» WHAT TO PRODUCE: In the listing below, find the line that contains "- The act and" and the line that contains "the n loop.". Quote both and every line between them, exactly, and nothing more.

** Opening DATASET EXTRACT block **

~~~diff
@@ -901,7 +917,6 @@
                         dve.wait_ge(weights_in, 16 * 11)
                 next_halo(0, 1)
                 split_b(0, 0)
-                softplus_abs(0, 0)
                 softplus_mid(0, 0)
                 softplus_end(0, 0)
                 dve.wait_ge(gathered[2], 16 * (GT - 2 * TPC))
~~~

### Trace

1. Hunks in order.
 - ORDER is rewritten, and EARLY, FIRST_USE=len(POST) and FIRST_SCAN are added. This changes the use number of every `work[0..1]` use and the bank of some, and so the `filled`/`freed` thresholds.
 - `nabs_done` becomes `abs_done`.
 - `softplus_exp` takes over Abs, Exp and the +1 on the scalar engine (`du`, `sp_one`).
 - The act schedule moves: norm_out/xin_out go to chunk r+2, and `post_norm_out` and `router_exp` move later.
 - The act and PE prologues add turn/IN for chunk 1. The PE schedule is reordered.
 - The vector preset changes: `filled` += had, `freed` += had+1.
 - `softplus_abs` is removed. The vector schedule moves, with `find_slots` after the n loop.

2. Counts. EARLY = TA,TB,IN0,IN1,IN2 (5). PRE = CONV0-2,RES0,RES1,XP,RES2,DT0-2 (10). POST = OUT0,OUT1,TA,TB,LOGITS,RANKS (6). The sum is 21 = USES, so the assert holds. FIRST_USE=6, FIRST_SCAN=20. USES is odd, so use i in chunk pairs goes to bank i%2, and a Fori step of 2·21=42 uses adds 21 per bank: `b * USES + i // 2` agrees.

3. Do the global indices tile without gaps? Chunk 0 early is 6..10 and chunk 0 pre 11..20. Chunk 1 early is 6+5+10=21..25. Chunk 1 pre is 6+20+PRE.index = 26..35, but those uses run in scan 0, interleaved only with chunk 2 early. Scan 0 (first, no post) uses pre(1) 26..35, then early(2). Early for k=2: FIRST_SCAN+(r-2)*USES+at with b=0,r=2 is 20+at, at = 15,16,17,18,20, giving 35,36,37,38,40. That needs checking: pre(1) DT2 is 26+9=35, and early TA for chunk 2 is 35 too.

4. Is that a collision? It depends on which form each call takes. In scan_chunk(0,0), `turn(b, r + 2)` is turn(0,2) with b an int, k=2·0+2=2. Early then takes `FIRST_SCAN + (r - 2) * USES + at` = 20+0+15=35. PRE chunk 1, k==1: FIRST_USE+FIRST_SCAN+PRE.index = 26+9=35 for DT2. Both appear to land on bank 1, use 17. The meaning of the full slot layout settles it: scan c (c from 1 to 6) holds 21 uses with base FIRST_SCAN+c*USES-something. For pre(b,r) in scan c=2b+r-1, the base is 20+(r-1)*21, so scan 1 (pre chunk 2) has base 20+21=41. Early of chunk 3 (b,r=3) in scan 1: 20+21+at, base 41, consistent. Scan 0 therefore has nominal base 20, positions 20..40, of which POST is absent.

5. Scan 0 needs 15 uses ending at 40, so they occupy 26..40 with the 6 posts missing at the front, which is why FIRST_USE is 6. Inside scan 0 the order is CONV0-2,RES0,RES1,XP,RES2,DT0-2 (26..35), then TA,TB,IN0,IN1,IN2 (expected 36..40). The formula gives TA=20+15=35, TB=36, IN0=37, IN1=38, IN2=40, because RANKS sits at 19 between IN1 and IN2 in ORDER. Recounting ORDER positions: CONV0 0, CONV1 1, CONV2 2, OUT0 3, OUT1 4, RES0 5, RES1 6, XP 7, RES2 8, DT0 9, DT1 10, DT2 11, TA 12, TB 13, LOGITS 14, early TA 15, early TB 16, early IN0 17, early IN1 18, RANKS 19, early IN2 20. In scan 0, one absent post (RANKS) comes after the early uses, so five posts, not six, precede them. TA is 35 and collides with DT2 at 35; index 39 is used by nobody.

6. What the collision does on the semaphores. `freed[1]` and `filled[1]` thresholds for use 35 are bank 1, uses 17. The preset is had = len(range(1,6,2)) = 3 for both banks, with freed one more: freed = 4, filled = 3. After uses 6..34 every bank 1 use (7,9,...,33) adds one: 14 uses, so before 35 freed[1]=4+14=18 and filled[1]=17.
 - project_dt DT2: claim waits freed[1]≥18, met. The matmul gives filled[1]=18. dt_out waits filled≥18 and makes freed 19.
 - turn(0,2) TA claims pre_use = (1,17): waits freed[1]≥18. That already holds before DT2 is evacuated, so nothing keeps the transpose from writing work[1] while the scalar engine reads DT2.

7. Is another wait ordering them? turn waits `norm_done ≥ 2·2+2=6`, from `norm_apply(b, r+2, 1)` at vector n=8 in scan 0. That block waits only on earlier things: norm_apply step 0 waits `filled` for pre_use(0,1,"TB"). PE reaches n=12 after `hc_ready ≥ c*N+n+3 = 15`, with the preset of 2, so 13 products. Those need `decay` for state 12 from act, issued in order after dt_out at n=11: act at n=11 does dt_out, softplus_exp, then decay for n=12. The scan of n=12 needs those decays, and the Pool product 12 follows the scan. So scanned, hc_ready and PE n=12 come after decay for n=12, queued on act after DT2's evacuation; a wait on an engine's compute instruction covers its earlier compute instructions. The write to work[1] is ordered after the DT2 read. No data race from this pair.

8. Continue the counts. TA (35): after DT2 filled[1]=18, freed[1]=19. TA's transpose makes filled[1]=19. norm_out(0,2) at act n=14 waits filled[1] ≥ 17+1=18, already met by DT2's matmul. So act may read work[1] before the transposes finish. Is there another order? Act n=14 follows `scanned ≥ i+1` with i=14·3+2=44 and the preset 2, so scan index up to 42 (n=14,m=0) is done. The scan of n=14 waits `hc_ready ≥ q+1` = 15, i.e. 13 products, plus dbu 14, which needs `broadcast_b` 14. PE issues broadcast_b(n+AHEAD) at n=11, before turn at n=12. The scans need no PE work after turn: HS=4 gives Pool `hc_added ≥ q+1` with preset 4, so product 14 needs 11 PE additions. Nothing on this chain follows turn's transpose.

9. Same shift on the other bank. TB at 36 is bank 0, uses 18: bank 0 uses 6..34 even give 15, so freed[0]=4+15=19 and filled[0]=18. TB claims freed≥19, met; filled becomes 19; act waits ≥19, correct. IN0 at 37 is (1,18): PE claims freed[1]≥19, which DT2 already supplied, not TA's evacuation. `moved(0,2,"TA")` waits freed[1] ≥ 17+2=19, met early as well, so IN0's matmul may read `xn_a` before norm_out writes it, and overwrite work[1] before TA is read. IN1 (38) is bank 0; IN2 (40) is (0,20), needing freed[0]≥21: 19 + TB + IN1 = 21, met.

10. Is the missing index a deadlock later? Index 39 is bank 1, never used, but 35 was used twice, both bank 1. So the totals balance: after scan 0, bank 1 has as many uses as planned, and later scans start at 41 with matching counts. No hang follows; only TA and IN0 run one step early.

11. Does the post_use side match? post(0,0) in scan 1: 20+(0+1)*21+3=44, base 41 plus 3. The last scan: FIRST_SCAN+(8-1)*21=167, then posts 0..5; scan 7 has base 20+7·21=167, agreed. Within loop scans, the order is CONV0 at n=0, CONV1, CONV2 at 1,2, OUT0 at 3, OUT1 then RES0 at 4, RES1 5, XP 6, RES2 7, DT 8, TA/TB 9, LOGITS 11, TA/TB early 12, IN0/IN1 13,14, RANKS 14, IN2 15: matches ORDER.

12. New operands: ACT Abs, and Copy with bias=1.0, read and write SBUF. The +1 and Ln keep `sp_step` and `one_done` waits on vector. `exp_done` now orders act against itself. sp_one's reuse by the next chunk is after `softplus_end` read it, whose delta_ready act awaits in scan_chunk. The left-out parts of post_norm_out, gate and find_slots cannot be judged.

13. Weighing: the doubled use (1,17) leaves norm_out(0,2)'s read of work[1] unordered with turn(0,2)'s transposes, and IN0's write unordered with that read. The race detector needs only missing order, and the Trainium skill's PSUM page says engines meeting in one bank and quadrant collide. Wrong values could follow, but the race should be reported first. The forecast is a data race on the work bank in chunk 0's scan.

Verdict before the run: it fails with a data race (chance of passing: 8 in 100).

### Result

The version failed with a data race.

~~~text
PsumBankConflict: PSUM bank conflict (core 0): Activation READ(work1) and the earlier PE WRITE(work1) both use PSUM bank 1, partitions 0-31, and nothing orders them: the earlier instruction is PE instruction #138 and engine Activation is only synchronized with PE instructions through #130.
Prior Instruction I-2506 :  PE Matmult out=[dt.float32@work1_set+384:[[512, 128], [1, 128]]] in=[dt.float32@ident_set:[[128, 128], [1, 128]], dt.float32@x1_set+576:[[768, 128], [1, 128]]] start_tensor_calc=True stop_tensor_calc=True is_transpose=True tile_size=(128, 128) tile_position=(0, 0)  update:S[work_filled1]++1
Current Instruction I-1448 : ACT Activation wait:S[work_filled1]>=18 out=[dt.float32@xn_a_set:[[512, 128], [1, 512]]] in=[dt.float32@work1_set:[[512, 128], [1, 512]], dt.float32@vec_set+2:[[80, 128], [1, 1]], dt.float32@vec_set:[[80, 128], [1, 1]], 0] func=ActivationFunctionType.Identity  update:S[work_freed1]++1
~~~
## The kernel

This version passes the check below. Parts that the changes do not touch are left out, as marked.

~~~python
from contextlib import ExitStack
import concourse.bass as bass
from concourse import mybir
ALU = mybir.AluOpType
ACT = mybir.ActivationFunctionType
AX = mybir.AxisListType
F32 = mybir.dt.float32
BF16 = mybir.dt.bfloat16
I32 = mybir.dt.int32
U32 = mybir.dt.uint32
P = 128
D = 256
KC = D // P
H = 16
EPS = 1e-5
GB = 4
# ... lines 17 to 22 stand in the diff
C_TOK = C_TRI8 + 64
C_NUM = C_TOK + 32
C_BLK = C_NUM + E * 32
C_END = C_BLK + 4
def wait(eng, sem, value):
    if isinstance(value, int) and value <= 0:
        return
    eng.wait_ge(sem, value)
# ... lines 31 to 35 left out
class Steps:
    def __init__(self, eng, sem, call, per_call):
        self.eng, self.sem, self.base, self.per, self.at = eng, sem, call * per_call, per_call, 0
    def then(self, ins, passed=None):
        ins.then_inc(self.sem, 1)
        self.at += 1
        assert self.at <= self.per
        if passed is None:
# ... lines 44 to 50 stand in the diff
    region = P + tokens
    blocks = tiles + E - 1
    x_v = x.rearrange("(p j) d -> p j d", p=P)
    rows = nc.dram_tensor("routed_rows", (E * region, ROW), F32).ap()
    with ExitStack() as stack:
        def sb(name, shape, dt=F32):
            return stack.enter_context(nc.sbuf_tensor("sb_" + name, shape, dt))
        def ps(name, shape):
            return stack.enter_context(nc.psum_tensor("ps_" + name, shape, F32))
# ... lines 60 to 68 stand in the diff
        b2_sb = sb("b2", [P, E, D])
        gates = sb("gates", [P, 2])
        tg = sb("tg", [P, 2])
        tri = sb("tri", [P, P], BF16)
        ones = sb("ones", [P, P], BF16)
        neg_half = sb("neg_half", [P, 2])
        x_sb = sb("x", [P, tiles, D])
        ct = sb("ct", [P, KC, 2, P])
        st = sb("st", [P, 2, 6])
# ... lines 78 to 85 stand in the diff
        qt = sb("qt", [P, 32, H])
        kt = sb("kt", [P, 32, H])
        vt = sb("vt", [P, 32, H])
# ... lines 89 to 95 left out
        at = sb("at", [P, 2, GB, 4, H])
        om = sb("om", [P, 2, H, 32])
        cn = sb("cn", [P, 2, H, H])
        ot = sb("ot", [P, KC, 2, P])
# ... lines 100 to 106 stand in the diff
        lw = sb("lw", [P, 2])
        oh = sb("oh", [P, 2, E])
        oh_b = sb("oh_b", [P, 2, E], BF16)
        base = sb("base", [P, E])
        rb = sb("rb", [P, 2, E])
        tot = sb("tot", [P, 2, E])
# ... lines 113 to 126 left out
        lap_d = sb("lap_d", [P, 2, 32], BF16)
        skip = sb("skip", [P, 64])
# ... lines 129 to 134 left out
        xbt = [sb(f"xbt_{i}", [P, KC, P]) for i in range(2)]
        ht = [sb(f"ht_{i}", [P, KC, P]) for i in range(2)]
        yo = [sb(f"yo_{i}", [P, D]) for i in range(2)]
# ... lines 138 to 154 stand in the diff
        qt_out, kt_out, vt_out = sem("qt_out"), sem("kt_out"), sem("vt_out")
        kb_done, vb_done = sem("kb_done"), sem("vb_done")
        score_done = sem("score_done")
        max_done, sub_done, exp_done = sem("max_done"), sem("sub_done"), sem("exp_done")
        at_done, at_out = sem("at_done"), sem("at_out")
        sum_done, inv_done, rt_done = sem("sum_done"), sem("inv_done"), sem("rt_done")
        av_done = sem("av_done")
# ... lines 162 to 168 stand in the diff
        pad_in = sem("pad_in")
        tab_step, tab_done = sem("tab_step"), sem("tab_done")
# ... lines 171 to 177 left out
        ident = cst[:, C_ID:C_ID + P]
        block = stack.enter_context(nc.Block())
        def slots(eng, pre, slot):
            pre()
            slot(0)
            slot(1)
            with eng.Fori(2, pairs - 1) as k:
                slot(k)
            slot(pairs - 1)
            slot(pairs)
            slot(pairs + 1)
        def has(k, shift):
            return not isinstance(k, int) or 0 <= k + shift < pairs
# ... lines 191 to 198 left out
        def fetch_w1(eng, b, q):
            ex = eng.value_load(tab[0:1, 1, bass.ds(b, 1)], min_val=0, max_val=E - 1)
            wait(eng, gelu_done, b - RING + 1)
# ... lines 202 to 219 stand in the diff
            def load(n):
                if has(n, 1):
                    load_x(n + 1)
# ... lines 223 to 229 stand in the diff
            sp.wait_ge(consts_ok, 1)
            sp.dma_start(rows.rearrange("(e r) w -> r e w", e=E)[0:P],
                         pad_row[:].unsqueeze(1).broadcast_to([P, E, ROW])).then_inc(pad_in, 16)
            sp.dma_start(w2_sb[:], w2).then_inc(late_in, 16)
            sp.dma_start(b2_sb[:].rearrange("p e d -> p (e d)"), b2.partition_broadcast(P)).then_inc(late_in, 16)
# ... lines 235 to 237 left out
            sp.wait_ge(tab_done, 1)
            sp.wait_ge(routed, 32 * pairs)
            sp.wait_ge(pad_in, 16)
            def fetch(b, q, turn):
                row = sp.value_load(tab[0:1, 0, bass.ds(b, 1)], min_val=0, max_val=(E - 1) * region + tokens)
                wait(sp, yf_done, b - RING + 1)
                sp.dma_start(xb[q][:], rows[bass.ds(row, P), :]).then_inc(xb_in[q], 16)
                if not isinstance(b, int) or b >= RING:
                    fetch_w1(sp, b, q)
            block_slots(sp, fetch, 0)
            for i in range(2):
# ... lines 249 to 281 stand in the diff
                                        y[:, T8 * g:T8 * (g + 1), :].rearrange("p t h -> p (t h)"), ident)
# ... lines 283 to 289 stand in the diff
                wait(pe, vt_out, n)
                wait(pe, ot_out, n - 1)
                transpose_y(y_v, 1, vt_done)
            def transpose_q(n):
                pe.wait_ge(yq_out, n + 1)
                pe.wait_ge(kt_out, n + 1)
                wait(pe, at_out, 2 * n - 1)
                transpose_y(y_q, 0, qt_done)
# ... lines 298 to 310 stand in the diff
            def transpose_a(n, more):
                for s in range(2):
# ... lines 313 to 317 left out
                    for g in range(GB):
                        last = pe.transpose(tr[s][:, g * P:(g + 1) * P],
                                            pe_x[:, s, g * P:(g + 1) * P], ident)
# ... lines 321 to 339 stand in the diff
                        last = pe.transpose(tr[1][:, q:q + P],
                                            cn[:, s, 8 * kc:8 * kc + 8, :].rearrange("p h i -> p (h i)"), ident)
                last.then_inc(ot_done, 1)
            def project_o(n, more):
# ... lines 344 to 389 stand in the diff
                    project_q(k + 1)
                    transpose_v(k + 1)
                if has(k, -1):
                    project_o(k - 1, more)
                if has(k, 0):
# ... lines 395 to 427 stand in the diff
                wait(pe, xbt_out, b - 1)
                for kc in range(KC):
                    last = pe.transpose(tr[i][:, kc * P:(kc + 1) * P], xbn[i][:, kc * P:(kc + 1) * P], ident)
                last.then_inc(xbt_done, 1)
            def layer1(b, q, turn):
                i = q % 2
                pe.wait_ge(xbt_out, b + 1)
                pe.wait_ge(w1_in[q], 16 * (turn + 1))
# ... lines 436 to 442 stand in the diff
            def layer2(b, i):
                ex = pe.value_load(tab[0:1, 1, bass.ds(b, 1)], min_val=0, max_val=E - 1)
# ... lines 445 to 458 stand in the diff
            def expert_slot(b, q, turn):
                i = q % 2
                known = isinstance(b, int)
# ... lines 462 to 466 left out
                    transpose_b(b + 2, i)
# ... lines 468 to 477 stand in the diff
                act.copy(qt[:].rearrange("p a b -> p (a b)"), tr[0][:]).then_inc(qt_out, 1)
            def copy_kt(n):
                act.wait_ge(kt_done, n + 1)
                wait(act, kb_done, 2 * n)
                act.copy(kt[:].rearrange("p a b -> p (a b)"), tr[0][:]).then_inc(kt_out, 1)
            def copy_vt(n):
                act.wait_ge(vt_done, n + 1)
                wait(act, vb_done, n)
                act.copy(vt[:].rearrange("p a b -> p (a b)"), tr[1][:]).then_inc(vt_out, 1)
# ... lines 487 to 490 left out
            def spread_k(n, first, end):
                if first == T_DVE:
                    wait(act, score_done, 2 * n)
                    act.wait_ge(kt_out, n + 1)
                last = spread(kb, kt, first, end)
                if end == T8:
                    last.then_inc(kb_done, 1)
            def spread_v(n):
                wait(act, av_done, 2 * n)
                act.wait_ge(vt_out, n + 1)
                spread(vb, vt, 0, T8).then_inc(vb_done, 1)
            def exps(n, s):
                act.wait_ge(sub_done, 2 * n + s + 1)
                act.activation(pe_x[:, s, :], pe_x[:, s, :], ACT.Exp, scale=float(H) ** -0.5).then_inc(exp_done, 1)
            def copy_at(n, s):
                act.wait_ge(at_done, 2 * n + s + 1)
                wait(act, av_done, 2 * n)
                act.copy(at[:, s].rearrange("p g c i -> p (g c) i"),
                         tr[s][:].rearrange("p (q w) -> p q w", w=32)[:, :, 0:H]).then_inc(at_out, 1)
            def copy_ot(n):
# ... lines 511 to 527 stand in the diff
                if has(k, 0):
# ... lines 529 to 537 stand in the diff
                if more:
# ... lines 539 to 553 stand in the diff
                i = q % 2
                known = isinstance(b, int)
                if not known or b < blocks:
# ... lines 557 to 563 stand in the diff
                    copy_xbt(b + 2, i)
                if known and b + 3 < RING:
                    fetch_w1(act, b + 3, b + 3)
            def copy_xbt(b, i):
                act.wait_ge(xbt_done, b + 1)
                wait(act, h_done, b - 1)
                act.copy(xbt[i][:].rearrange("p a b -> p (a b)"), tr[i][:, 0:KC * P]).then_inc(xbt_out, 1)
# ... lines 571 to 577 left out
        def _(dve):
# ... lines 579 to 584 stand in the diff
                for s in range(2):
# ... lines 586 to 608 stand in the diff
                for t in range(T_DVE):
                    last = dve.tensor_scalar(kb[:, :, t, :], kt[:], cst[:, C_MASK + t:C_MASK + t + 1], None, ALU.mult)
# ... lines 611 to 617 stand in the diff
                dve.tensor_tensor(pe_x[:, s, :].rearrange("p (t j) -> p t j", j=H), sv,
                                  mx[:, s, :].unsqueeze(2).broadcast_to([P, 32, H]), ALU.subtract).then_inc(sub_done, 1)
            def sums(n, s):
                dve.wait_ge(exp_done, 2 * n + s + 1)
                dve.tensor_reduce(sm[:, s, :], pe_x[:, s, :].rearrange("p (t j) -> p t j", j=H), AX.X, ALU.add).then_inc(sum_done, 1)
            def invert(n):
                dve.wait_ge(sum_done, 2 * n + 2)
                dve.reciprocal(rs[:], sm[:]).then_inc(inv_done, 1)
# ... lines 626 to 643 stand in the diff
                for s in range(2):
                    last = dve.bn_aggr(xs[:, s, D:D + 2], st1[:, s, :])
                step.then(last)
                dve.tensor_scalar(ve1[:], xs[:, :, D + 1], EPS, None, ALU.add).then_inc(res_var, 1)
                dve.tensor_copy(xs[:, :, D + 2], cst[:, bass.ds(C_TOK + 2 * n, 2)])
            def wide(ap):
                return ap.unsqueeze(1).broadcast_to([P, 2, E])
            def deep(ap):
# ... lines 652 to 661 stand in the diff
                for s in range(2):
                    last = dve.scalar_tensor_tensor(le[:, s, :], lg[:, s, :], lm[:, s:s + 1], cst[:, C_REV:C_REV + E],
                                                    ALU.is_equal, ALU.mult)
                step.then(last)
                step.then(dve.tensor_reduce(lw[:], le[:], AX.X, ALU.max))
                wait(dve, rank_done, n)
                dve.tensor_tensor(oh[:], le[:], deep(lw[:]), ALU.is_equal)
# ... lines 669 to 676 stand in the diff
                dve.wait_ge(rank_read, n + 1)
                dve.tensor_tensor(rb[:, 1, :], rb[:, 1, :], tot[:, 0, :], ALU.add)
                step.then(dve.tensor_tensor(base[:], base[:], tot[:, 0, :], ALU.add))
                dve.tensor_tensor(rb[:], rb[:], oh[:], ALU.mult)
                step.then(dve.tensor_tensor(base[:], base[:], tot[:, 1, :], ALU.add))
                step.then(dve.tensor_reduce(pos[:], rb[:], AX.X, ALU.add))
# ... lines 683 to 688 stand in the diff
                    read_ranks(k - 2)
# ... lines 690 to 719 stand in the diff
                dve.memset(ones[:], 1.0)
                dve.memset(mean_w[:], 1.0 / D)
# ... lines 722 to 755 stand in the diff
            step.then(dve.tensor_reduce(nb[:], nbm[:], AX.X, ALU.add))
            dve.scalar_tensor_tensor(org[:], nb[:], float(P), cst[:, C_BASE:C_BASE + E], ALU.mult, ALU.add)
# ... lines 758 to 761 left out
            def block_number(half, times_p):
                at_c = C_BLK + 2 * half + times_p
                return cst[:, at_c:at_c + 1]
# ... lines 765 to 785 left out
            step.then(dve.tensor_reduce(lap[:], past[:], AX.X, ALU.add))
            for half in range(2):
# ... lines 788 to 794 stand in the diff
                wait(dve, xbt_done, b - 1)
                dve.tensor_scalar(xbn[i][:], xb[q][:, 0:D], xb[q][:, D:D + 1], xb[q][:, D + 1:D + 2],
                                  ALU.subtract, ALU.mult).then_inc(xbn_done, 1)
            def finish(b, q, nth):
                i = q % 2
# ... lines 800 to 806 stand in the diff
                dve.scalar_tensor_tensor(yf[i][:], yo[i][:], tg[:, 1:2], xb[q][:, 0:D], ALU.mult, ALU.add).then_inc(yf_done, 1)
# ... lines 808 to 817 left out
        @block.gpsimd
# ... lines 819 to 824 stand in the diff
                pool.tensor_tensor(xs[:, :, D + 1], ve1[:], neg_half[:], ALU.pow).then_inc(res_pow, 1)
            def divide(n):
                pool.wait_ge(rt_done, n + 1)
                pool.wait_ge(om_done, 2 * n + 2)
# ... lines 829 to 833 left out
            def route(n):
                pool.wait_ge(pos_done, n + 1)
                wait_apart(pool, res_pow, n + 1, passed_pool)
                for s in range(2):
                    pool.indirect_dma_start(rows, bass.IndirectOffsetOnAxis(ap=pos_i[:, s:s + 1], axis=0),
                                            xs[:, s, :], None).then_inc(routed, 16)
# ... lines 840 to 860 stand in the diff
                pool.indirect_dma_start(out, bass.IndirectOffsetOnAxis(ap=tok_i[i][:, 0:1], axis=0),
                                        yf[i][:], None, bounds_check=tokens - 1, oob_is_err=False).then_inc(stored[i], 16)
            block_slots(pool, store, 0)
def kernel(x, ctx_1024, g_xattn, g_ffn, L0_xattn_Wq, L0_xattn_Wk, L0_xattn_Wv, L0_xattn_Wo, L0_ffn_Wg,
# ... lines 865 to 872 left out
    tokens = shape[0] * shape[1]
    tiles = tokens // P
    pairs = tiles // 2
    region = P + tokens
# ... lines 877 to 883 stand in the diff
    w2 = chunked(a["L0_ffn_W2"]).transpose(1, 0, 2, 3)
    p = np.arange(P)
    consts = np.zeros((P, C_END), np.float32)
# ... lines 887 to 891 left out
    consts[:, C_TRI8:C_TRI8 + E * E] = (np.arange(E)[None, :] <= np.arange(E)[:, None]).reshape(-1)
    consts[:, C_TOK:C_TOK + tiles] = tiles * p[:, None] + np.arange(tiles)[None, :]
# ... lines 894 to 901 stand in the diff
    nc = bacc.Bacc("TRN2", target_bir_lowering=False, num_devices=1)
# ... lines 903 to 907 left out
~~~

** Closing DATASET EXTRACT block **

» ANSWER BOX:
 - The act and PE prologues add turn/IN for chunk 1. The PE schedule is reordered.
 - The vector preset changes: `filled` += had, `freed` += had+1.
 - `softplus_abs` is removed. The vector schedule moves, with `find_slots` after the n loop.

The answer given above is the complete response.